Thomas Fire now third-largest wildfire in modern California history
Posted December 16, 2017 3:05 a.m. EST
Updated December 16, 2017 11:49 p.m. EST
(CNN) — Thousands of additional residents were evacuated Saturday from areas near the Thomas Fire, now the third-largest wildfire in modern California history.
Fueled by high winds, the massive fire north of Ventura continued growing Saturday. It had burned 267,500 acres by Saturday evening, Cal Fire said. That's up from 256,000 acres on Friday.
The blaze broke out 12 days ago and has killed a firefighter and a woman trying to flee.
Twelve thousand additional people were being evacuated Saturday from areas near the blaze in Santa Barbara County, said the county Sheriff's Office spokesman Brian Olmstead. Meanwhile, mandatory evacuations in Ventura County -- where the fire began-- were lifted Saturday.
Red-flag warnings are in effect for a large swathe of Southern California through late Sunday, with wind gusts of up to 55 mph expected overnight, according to CNN meteorologist Gene Norman.
Strong winds and dry conditions are expected fuel the blaze and increase the chance for new fires. On Saturday, a new fire near Lompoc, known as the Drum Fire, broke out, according to Cal Fire. As of Saturday afternoon it was about 30 acres, Norman said.
The Thomas Fire is slowly devouring its way up the list of the state's largest wildfires. It's now only about 13,000 acres behind the all-time leader, the Cedar Fire, which burned 273,246 acres in San Diego County in 2003, according to Cal Fire.
Despite the strong winds, firefighters have contained 40% of the blaze, up from 35% on Friday. Winds should ease late Sunday night into Monday, allowing for additional containment, forecasters said.

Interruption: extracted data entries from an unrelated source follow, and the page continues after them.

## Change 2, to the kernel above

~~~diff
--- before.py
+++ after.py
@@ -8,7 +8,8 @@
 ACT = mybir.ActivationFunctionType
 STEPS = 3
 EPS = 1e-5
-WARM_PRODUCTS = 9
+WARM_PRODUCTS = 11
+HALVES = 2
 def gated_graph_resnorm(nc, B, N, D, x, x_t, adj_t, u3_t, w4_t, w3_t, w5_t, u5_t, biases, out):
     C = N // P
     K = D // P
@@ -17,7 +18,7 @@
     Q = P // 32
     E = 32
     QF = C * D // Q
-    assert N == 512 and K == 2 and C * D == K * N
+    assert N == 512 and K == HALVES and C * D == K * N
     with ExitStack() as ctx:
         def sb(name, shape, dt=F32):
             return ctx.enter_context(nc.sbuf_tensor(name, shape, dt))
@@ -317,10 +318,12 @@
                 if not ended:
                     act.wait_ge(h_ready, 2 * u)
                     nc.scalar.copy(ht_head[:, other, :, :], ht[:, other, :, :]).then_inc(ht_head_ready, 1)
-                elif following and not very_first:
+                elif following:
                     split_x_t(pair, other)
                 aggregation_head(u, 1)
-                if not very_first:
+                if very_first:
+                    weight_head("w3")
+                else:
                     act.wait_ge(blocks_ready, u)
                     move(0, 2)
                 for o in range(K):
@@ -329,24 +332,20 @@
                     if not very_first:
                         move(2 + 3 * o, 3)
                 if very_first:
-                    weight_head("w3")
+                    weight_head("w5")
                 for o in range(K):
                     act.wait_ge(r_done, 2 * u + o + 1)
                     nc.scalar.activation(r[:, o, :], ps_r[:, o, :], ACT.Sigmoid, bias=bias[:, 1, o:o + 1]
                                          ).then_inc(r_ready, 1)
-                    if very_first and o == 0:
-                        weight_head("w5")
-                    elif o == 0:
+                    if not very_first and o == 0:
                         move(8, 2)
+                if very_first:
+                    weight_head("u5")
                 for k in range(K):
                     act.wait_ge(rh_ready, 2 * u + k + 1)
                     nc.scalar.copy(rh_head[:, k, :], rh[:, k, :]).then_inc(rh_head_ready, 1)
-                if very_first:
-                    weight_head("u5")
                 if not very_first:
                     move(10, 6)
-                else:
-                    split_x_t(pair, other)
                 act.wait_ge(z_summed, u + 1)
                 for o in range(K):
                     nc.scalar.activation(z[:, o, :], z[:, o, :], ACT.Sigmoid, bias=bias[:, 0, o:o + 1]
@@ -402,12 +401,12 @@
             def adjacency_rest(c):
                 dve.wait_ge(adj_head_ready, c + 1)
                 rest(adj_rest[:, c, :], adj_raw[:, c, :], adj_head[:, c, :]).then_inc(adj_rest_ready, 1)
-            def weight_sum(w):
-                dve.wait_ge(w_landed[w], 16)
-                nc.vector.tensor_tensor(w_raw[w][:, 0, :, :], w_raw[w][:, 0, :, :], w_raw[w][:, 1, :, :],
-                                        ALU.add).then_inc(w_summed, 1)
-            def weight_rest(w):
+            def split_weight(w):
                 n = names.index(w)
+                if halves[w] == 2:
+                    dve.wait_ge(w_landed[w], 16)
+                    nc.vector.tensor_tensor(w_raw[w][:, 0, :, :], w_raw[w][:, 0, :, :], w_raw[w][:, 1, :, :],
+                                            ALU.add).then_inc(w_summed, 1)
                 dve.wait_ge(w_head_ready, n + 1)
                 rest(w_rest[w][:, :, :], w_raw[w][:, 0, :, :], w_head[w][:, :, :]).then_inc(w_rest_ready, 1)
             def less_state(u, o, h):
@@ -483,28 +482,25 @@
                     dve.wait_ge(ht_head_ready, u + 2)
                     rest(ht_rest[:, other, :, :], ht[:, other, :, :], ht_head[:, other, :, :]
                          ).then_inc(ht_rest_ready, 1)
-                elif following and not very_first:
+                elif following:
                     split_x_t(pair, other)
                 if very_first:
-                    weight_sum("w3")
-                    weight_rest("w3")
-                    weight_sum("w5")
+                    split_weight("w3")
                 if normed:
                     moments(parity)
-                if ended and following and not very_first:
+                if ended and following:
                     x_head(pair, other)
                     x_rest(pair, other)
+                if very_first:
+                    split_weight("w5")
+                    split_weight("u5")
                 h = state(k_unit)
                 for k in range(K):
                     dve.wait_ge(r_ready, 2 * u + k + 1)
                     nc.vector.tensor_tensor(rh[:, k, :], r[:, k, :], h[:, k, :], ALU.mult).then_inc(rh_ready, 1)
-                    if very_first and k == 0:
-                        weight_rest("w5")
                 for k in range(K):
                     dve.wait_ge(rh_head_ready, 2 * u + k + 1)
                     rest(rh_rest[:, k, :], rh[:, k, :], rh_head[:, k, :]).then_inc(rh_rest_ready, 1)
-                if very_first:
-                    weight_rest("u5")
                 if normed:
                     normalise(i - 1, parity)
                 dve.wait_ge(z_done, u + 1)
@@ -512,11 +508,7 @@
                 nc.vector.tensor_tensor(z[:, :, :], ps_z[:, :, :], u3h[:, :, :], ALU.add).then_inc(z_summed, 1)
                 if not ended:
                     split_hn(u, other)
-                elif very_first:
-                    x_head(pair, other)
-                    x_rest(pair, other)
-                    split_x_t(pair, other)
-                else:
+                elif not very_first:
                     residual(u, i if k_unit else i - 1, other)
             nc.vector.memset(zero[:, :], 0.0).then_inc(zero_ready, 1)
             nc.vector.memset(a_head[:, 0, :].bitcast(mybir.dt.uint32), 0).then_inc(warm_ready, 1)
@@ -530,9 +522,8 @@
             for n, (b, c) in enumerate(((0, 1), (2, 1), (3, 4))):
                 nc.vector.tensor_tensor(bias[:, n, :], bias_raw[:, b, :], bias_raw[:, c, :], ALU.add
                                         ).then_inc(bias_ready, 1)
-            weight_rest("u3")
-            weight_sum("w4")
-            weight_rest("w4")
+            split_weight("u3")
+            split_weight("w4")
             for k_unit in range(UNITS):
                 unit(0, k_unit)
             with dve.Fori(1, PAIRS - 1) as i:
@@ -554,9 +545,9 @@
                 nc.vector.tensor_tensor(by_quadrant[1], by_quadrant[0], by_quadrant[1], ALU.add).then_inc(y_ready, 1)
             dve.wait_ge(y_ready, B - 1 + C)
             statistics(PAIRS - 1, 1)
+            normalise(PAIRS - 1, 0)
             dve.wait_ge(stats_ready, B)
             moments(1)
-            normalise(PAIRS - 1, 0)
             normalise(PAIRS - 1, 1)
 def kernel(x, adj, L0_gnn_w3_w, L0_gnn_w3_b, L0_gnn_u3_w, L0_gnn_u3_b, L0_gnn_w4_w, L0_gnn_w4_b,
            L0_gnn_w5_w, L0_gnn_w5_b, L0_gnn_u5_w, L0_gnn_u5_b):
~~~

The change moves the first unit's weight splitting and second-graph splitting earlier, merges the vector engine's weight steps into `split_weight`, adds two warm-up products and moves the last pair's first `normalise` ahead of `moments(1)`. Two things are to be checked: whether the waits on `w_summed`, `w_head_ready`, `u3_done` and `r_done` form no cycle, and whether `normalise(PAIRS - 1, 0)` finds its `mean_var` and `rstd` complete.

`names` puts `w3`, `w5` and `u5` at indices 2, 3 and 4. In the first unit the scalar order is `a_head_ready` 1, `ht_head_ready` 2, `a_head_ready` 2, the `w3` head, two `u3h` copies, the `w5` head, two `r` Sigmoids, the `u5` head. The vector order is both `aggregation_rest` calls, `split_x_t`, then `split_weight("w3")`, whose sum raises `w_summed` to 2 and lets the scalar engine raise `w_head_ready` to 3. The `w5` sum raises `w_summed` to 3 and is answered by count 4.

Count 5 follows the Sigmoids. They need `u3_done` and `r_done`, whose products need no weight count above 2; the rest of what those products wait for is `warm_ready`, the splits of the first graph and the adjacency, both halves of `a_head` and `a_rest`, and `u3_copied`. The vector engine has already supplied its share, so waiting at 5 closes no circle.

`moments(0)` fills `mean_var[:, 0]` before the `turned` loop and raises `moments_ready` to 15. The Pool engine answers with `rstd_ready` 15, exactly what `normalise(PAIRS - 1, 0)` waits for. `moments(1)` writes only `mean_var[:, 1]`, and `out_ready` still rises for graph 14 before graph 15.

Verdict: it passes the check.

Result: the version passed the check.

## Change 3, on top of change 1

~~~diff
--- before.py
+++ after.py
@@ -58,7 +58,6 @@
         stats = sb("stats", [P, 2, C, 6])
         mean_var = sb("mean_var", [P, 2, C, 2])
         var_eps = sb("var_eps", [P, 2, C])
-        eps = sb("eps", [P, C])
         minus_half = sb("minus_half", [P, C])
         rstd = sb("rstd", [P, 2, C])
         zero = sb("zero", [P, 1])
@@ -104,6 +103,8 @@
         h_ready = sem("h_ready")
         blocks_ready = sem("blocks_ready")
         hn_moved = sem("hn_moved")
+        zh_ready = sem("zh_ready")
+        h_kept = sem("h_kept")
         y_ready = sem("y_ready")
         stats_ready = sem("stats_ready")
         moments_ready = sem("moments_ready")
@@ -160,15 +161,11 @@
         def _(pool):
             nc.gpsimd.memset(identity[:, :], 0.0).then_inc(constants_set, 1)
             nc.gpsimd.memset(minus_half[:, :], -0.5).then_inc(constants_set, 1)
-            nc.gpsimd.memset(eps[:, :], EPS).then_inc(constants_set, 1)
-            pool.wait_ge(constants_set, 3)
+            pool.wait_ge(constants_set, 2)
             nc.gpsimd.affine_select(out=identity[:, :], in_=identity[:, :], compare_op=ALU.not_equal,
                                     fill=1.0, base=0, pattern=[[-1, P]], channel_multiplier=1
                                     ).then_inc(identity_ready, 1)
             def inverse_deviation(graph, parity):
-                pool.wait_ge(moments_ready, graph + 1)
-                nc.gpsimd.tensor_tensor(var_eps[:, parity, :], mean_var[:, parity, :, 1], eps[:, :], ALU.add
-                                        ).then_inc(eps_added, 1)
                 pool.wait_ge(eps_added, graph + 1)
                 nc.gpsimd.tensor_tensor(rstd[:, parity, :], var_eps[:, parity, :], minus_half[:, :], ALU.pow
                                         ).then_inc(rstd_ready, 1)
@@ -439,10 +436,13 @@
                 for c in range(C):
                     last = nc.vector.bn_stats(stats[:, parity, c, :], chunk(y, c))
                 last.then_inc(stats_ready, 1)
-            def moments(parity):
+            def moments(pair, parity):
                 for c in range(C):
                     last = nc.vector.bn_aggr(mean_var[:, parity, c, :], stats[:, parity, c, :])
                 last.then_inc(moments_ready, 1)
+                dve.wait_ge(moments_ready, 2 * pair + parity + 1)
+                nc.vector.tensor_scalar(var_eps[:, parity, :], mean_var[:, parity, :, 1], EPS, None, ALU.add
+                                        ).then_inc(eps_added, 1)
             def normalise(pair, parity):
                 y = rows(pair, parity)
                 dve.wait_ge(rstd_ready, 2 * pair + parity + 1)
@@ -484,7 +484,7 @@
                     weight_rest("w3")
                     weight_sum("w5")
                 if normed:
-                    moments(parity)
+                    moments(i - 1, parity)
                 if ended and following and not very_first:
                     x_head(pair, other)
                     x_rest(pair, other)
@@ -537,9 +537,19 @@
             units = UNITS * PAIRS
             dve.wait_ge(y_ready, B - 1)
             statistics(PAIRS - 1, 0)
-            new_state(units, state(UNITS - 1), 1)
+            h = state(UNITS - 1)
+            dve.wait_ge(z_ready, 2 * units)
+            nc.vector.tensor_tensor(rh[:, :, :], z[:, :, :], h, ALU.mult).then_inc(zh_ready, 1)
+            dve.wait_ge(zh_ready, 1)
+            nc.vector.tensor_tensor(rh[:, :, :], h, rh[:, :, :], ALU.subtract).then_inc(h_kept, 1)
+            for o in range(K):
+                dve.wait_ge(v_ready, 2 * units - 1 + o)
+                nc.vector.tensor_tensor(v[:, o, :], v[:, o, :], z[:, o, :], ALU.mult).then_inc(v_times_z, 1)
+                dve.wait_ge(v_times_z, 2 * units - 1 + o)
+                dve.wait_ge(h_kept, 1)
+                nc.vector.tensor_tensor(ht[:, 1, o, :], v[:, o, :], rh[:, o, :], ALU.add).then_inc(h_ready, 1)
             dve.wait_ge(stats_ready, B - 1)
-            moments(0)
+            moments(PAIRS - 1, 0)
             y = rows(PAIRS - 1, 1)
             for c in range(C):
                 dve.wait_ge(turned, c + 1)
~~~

Two deaths linked to fires
Firefighters are mourning the death of one of their own. Cory David Iverson, 32, lost his life battling the Thomas Fire on Thursday.
Iverson was a fire apparatus engineer from San Diego and had been a firefighter with the California Department of Forestry and Fire Protection -- also known as Cal Fire -- since 2009.

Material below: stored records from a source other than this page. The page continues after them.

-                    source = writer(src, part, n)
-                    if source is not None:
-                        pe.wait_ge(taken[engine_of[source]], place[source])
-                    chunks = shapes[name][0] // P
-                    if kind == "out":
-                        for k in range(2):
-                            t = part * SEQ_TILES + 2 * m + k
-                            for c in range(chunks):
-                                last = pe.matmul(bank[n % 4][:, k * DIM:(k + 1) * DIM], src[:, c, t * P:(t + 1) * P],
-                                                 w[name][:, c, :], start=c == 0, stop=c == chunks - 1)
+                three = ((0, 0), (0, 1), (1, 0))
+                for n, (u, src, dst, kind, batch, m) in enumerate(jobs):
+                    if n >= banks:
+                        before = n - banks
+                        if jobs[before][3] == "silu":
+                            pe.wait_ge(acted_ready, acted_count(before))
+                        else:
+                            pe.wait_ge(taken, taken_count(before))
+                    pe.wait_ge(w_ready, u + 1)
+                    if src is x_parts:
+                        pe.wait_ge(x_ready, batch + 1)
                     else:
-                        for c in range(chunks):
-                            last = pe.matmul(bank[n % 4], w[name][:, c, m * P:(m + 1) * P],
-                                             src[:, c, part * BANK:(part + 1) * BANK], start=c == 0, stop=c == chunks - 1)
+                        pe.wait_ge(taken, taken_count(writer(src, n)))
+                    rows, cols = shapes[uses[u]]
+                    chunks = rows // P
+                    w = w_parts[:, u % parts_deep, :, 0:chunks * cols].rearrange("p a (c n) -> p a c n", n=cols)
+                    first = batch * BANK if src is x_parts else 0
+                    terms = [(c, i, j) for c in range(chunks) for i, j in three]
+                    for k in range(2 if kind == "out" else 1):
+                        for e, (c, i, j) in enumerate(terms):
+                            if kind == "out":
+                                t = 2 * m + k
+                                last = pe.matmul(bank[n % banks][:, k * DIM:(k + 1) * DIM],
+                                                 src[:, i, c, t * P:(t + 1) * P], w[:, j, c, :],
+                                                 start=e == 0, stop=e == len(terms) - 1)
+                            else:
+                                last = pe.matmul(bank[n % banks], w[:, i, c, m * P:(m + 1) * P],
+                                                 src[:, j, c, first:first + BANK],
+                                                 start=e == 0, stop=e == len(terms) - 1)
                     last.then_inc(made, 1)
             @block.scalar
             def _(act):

He drove a fire engine and was killed on the east flank of the Thomas Fire, Cal Fire spokeswoman Lynne Tolmachoff said.
Iverson was with other crew members when he was killed, she said.
He leaves behind his 2-year-old daughter and a pregnant wife who's due this spring. His death is the first firefighter fatality in the most recent string of wildfires in California.
A woman was also killed in a car crash while evacuating last week, and Cal Fire says it considers her death to be fire-related.
Celebrities thank firefighters for their efforts
On Saturday, some celebrities expressed appreciation to the firefighters battling the massive blaze.
Retired tennis player Jimmy Connors said earlier in the week that the Thomas Fire was threatening his home and thanked the firefighters. He reiterated that sentiment on Saturday.
"Fire once again raging in Santa Barbara," Connors tweeted. "firefighters r amazing- keep them safe!"
Oprah Winfrey, who has a home in Montecito and had tweeted about the fire several days before, added an update.
"Still praying for our little town," she said. "Winds picked up this morning creating a perfect storm of bad for firefighters. #peacebestill"
Actor Billy Baldwin tweeted his sentiments on Saturday.
"Say some prayers for these people and the brave firefighters," he wrote.